[GOAL OF THE EXERCISE]
Look below for the lines from the one with "## Time and profile before" to the one with "### The profile page before, as it was taken", and copy exactly those lines, both ends included.

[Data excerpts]
------------------------------
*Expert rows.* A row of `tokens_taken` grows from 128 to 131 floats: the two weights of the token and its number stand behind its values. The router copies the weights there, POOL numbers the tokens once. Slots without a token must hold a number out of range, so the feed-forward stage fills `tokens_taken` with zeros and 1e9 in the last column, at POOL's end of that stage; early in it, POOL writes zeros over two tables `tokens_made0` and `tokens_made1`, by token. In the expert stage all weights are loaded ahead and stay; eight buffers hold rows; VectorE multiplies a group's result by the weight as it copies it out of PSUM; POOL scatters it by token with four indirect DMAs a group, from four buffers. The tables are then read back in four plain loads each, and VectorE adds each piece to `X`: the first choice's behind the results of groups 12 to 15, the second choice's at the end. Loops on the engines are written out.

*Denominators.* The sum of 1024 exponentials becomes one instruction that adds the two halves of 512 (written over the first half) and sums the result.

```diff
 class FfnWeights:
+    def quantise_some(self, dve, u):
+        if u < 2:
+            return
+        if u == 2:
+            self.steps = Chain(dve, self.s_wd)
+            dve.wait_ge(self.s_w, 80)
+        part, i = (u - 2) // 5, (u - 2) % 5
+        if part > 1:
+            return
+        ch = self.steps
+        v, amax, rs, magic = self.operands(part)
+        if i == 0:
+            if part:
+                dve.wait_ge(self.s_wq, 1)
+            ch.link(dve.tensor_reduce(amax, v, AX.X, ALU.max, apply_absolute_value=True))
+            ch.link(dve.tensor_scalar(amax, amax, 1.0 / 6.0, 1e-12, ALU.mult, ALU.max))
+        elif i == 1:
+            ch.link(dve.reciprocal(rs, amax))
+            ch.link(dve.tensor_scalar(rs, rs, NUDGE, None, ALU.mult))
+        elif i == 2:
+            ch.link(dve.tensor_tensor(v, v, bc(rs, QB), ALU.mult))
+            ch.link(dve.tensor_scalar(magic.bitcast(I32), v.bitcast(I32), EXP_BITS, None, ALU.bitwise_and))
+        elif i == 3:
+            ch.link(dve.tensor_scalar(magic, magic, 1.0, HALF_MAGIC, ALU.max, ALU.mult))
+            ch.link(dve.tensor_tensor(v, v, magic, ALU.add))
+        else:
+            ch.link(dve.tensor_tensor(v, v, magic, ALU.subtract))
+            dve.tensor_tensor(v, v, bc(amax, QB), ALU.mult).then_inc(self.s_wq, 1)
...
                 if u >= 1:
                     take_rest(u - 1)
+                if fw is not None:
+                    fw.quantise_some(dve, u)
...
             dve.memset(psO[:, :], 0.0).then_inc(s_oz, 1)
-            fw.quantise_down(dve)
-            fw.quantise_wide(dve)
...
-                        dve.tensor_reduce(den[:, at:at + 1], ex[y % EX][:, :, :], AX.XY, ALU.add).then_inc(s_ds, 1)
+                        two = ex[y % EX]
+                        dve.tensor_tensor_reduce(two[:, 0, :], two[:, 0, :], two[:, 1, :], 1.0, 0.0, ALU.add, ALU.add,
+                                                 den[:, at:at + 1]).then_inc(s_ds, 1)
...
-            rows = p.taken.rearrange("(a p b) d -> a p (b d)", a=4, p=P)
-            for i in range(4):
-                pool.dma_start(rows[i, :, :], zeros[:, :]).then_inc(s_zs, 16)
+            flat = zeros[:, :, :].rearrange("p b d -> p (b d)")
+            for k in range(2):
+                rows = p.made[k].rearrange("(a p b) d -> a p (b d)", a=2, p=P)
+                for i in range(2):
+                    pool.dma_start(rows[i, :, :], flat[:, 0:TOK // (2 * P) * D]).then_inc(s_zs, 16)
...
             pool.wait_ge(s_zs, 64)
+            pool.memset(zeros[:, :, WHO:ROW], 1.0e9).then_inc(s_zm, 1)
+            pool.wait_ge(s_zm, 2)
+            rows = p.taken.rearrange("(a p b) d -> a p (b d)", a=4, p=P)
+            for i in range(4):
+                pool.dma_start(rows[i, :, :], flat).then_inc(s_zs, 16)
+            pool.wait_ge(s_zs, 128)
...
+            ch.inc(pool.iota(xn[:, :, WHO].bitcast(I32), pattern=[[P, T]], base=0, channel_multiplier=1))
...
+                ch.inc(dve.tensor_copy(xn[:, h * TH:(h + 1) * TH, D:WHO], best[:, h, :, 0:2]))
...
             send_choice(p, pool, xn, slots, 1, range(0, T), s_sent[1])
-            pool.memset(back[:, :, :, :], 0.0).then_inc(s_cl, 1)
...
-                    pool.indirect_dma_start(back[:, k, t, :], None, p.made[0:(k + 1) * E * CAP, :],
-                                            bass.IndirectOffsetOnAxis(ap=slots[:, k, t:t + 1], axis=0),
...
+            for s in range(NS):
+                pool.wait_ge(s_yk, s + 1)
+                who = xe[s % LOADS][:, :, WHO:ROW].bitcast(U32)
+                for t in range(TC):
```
------------------------------
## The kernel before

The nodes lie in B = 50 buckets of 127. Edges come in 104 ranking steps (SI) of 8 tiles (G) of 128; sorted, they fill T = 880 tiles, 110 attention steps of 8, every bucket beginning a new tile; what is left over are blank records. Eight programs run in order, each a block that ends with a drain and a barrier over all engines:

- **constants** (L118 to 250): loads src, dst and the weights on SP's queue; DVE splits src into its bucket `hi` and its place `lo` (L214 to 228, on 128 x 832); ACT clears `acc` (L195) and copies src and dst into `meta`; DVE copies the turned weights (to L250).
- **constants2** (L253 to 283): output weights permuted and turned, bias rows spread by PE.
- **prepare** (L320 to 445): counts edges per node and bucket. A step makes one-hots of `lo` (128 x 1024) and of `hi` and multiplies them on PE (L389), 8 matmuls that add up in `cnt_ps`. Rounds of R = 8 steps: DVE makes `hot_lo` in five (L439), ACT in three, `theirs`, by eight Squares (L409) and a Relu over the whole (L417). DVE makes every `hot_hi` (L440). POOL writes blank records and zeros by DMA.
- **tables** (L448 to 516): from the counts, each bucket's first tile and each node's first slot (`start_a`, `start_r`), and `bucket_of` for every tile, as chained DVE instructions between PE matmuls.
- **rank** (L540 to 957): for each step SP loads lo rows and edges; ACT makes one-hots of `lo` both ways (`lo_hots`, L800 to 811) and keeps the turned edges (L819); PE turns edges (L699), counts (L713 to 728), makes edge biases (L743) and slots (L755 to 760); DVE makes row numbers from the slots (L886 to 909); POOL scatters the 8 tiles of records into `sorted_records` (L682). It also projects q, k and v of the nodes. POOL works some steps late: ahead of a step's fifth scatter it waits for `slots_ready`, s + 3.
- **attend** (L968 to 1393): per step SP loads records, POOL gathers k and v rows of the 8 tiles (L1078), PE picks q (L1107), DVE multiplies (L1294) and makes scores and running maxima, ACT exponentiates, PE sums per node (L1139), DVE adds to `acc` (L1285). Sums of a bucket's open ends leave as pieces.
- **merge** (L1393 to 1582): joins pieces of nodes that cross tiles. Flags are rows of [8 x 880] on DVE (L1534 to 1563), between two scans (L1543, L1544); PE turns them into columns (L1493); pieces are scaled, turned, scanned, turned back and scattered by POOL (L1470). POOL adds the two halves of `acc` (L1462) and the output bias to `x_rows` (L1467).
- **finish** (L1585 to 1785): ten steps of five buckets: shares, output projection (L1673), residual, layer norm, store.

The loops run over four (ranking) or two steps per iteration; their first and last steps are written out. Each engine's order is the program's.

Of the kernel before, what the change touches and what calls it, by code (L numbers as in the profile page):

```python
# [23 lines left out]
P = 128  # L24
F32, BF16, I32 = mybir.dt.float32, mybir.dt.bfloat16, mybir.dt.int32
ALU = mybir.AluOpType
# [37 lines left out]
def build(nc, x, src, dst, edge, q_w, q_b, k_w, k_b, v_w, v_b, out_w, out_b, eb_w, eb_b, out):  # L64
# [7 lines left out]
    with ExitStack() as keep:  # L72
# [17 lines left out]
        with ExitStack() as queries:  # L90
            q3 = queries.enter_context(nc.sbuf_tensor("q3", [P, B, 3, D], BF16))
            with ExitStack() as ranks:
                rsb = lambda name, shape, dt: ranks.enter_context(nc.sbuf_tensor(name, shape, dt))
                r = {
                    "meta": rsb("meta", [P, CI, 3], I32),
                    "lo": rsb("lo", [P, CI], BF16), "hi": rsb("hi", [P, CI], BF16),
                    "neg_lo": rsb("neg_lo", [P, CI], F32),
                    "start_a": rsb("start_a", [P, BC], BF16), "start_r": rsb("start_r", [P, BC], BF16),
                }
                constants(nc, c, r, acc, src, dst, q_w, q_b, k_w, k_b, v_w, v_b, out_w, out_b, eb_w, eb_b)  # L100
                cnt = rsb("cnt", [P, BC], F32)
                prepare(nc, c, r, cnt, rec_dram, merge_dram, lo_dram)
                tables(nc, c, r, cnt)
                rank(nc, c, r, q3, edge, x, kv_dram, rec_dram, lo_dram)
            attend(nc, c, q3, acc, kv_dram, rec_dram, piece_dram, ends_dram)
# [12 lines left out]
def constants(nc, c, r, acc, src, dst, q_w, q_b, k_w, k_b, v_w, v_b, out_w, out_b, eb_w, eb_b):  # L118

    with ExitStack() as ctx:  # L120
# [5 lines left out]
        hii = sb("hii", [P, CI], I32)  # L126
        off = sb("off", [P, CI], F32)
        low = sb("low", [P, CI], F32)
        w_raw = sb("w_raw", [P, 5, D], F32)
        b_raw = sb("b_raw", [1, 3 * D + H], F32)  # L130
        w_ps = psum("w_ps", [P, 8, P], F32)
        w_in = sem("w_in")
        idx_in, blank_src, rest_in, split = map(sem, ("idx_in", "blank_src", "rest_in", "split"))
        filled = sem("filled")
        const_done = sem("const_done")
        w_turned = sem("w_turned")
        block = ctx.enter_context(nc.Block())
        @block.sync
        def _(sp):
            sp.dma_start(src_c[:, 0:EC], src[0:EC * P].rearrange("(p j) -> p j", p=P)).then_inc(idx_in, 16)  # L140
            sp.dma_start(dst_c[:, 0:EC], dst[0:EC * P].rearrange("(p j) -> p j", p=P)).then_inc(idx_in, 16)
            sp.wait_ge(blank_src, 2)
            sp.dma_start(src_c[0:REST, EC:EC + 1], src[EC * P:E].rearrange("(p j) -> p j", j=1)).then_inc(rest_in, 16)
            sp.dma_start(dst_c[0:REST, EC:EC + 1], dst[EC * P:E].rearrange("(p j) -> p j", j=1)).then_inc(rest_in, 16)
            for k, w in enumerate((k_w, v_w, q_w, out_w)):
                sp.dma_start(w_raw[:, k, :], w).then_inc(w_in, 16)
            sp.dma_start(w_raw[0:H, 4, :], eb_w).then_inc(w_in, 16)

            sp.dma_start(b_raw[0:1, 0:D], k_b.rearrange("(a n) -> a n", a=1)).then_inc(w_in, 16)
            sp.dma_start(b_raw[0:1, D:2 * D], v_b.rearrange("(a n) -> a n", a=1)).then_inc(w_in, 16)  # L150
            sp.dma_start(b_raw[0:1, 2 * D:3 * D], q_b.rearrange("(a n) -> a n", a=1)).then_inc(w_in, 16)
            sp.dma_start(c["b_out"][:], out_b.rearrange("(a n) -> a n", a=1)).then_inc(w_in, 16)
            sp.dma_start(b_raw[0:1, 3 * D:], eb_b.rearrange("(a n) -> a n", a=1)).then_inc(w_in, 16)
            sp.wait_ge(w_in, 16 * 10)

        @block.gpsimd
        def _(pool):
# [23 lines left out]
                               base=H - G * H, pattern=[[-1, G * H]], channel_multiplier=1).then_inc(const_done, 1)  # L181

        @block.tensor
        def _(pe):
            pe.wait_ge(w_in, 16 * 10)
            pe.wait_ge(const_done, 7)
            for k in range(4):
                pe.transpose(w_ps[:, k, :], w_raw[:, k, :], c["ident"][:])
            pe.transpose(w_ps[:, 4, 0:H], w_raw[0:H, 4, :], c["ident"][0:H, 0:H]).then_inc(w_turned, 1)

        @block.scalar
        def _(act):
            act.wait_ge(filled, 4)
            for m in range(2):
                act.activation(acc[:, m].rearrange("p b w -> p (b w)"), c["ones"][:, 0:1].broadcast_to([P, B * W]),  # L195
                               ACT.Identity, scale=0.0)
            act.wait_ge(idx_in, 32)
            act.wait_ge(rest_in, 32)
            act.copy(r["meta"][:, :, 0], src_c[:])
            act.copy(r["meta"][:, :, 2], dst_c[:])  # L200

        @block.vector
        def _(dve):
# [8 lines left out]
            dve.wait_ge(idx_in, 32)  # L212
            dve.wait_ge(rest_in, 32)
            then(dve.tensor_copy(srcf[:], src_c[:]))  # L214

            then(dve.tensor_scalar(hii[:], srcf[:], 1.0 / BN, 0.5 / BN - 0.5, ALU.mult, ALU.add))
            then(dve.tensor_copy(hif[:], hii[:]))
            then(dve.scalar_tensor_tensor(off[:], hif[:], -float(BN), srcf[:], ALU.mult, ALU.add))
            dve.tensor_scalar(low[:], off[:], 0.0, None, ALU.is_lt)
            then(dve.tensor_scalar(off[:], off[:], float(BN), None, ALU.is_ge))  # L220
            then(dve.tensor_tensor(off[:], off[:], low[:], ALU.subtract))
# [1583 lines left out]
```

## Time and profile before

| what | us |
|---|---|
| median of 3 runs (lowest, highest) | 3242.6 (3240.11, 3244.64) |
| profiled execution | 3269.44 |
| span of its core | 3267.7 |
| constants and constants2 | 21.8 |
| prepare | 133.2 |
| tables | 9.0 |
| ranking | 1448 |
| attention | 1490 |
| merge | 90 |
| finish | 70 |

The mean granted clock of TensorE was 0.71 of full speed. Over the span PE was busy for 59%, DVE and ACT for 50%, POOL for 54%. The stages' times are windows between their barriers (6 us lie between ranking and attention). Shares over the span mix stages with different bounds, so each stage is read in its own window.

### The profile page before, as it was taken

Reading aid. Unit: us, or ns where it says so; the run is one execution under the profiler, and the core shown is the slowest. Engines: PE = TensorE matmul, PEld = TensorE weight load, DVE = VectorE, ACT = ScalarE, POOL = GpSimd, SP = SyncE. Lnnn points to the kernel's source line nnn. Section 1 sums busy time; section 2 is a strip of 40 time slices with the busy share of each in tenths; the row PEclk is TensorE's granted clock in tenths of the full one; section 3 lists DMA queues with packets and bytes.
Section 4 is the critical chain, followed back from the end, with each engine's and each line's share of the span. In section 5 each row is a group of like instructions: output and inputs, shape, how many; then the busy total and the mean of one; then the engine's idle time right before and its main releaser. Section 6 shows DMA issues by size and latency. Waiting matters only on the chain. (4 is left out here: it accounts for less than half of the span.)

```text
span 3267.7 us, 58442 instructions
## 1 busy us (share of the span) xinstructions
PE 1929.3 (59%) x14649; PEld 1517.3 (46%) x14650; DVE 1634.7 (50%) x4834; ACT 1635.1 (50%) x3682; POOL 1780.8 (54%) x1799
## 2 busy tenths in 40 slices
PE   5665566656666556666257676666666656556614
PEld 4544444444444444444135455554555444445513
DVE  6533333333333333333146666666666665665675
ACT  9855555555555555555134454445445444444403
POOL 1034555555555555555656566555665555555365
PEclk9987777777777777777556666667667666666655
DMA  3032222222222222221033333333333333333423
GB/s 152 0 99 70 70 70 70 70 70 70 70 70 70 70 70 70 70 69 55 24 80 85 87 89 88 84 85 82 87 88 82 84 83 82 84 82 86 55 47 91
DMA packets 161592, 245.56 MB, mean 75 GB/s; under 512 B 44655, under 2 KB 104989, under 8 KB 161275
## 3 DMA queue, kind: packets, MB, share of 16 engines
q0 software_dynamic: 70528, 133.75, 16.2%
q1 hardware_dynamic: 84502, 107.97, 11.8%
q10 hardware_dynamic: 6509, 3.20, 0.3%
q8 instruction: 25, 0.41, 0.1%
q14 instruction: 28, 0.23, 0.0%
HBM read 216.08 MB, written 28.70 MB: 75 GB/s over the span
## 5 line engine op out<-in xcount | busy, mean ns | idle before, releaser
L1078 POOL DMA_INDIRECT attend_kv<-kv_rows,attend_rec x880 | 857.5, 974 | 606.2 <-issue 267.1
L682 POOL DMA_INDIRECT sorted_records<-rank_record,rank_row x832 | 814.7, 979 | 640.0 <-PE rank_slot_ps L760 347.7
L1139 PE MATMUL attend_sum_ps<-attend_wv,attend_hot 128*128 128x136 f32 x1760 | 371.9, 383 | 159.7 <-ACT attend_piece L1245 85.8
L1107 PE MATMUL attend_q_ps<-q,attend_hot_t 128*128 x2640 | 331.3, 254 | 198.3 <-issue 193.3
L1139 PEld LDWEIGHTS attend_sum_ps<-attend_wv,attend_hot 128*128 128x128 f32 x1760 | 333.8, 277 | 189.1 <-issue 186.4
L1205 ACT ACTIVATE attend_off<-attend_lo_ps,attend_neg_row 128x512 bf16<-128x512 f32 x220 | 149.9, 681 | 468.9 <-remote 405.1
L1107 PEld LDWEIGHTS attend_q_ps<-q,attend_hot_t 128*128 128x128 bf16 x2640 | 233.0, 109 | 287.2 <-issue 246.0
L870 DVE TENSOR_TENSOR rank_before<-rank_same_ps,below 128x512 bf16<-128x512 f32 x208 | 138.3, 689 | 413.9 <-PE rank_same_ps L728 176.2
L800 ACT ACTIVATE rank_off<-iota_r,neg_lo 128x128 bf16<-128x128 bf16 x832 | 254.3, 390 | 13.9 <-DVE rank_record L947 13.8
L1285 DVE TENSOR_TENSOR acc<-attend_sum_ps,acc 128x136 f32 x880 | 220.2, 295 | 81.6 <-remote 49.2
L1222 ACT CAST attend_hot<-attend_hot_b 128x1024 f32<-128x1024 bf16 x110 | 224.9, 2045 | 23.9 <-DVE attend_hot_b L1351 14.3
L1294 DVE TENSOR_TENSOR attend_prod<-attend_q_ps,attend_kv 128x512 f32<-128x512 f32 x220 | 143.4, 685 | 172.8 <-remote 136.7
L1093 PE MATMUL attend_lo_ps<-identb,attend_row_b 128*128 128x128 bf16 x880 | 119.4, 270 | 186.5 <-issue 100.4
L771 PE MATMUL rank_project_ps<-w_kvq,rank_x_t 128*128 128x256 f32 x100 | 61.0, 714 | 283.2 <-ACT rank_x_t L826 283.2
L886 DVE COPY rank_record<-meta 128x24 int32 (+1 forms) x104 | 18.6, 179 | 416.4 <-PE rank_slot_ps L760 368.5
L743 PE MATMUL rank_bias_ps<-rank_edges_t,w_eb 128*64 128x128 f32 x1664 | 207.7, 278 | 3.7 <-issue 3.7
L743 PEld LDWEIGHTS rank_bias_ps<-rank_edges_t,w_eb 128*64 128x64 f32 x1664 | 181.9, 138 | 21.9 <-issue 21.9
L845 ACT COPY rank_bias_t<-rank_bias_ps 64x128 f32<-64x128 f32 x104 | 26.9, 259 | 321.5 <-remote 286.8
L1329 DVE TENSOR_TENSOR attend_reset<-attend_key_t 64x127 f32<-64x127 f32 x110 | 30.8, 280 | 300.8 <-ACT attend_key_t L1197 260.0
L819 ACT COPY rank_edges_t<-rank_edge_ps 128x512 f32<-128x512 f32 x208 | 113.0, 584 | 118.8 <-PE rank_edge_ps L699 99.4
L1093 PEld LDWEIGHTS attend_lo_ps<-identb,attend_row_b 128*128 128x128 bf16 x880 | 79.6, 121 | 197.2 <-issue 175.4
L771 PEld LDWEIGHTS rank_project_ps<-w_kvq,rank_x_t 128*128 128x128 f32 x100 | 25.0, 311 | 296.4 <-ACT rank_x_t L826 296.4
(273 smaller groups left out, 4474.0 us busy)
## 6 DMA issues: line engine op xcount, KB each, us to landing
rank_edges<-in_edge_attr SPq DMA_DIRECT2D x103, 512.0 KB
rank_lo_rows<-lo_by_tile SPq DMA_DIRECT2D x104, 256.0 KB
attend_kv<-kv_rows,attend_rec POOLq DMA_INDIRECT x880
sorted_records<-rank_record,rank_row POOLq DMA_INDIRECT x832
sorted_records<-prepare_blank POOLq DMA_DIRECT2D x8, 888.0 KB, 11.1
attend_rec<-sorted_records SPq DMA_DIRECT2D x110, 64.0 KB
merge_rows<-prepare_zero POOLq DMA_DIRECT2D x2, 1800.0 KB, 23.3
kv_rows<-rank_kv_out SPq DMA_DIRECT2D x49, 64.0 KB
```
------------------------------
[RESULT OF THIS TASK]
## Time and profile before

| what | us |
|---|---|
| median of 3 runs (lowest, highest) | 3242.6 (3240.11, 3244.64) |
| profiled execution | 3269.44 |
| span of its core | 3267.7 |
| constants and constants2 | 21.8 |
| prepare | 133.2 |
| tables | 9.0 |
| ranking | 1448 |
| attention | 1490 |
| merge | 90 |
| finish | 70 |

The mean granted clock of TensorE was 0.71 of full speed. Over the span PE was busy for 59%, DVE and ACT for 50%, POOL for 54%. The stages' times are windows between their barriers (6 us lie between ranking and attention). Shares over the span mix stages with different bounds, so each stage is read in its own window.

### The profile page before, as it was taken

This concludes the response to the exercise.